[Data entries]

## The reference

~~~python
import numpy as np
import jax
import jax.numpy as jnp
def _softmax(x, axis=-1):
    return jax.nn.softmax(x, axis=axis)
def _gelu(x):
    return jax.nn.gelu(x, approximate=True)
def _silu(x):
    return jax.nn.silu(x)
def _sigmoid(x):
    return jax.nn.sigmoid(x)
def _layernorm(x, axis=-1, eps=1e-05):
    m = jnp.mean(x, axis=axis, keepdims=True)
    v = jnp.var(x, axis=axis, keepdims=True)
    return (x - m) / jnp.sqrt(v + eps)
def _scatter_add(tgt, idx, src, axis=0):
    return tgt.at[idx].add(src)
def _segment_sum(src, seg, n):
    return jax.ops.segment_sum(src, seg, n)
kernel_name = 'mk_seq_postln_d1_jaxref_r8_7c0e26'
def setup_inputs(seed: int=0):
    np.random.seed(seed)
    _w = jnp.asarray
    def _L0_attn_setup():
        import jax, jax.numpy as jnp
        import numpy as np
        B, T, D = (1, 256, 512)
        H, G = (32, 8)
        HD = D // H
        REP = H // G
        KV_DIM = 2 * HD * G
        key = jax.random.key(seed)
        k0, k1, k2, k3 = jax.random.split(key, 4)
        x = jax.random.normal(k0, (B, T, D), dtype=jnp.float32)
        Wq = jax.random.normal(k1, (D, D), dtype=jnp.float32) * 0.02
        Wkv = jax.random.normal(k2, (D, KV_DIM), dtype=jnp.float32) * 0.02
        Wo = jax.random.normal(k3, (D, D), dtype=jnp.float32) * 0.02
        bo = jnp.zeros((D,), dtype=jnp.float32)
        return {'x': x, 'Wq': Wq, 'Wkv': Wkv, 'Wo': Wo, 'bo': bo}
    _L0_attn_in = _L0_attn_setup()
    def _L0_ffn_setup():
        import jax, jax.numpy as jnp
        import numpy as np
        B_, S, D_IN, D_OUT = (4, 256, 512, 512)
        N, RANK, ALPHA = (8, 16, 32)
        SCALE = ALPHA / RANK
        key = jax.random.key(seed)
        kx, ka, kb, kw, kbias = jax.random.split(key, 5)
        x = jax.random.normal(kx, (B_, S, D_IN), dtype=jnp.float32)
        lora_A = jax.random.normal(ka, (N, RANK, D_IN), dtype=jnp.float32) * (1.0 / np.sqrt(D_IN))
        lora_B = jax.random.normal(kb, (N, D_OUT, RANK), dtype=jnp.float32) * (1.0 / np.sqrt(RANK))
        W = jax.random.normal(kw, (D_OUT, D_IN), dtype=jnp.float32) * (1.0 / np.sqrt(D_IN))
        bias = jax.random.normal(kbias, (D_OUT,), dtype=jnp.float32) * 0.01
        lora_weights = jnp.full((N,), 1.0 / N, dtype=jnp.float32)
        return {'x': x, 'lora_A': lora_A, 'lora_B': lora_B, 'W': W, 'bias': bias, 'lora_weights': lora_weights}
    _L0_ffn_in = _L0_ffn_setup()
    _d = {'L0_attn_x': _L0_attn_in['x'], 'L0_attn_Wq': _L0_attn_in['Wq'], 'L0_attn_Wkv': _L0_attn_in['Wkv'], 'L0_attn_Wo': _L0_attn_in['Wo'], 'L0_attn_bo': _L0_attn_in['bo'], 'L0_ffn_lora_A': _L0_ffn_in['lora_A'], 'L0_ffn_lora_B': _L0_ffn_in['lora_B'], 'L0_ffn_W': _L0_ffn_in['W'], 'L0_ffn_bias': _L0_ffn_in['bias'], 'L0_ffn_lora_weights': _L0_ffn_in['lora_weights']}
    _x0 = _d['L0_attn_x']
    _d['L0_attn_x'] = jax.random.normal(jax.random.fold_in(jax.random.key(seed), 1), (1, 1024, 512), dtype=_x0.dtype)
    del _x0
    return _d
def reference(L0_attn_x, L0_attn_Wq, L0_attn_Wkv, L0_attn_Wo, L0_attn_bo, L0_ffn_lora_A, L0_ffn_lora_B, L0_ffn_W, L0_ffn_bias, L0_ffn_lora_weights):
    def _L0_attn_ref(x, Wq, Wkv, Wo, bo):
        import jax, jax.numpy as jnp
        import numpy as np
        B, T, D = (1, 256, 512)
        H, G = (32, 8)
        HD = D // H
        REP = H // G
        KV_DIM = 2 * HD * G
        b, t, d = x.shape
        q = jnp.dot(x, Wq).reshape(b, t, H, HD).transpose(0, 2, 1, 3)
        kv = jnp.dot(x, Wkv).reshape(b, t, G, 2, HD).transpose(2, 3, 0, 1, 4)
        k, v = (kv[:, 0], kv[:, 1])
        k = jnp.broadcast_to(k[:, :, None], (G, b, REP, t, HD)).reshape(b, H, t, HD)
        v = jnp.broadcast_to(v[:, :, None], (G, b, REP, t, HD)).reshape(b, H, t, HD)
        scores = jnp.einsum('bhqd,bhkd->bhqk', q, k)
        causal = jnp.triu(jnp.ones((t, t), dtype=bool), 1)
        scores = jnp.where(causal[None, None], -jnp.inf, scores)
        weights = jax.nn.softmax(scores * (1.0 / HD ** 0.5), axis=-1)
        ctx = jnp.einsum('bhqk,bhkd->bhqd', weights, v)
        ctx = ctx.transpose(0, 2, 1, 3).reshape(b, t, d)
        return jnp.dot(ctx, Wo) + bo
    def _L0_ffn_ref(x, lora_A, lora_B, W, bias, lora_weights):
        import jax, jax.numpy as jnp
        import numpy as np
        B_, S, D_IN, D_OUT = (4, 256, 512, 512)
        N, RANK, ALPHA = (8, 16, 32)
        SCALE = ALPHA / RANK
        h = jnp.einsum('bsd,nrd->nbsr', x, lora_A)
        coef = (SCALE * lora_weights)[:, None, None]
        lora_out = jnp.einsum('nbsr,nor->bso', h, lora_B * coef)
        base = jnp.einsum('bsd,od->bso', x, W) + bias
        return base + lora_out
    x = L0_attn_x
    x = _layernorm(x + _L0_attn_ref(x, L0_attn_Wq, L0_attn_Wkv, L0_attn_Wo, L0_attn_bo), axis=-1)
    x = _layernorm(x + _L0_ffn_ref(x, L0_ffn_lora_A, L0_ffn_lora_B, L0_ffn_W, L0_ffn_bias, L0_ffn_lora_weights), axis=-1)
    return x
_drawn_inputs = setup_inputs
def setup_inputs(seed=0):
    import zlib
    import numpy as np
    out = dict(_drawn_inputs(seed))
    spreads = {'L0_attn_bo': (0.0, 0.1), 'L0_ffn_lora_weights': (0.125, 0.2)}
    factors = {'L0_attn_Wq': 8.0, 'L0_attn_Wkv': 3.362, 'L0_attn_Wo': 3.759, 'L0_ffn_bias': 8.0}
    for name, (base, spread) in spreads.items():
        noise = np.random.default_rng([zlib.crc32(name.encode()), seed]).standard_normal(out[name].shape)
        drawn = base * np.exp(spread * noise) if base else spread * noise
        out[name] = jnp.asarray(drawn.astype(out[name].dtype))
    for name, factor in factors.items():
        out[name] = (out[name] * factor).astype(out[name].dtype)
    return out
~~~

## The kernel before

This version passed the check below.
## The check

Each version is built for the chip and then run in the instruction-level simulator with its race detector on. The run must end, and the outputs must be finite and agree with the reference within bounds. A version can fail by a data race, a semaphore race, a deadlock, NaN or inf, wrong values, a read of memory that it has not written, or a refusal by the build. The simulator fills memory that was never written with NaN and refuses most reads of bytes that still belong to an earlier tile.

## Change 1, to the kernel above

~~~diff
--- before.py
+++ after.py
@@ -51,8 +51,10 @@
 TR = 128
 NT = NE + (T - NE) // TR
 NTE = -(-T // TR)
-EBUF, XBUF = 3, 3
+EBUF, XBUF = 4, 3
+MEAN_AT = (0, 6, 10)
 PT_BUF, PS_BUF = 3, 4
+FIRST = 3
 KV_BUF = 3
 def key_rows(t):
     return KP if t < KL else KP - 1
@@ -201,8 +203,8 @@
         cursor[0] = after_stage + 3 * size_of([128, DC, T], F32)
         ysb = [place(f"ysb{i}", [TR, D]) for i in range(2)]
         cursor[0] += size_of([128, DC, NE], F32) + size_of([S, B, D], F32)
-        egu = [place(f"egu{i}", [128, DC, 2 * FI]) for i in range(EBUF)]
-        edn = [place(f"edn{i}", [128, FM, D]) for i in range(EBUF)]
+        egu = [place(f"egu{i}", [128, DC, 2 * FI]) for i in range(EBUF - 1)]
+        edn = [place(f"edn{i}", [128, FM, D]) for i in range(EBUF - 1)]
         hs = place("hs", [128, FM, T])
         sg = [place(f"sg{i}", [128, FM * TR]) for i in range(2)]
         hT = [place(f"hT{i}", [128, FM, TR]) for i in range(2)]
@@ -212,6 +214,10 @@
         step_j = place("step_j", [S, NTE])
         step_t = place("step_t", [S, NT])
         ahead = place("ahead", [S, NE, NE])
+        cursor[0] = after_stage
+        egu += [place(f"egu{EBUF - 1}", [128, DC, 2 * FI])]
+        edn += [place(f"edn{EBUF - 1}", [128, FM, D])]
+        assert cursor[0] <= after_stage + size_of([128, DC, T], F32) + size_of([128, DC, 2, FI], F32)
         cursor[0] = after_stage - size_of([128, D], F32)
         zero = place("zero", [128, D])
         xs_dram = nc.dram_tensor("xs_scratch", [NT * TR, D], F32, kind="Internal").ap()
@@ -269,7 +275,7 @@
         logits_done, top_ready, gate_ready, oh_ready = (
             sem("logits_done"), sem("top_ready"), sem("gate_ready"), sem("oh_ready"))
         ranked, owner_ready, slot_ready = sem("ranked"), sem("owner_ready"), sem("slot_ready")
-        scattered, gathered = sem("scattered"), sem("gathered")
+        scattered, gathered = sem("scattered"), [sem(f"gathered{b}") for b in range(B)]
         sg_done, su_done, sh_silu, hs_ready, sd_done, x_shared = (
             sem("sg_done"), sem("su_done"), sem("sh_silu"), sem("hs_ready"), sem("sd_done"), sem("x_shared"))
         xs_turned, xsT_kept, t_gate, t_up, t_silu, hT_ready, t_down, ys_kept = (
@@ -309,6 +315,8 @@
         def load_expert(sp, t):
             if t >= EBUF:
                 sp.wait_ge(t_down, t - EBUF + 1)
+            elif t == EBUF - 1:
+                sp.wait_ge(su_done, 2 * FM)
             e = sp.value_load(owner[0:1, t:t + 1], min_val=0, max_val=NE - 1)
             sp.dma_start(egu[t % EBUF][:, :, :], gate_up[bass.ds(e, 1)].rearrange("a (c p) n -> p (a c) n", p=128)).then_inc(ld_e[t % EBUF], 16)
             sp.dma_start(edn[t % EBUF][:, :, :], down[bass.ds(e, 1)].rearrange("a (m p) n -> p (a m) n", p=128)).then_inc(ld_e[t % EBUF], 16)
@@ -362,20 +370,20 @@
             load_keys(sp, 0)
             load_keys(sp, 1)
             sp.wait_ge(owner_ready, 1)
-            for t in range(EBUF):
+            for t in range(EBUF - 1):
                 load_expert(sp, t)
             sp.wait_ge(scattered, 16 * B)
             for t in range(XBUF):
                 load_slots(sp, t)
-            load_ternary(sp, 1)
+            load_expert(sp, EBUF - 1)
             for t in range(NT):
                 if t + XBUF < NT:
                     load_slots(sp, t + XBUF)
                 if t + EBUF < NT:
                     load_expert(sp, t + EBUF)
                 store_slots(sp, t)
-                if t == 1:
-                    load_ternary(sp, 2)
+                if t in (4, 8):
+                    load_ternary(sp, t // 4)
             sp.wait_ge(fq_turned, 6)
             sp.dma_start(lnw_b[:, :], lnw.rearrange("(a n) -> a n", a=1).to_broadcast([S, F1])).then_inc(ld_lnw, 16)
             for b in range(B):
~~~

* TASK DIRECTIONS: Beginning with the line that holds "a=1).to_broadcast([S, F1])).then_inc(ld_lnw, 16)" and ending with the last line of the data, copy each line exactly and add nothing.

* REPLY TO THE TASK:
             sp.dma_start(lnw_b[:, :], lnw.rearrange("(a n) -> a n", a=1).to_broadcast([S, F1])).then_inc(ld_lnw, 16)
             for b in range(B):
~~~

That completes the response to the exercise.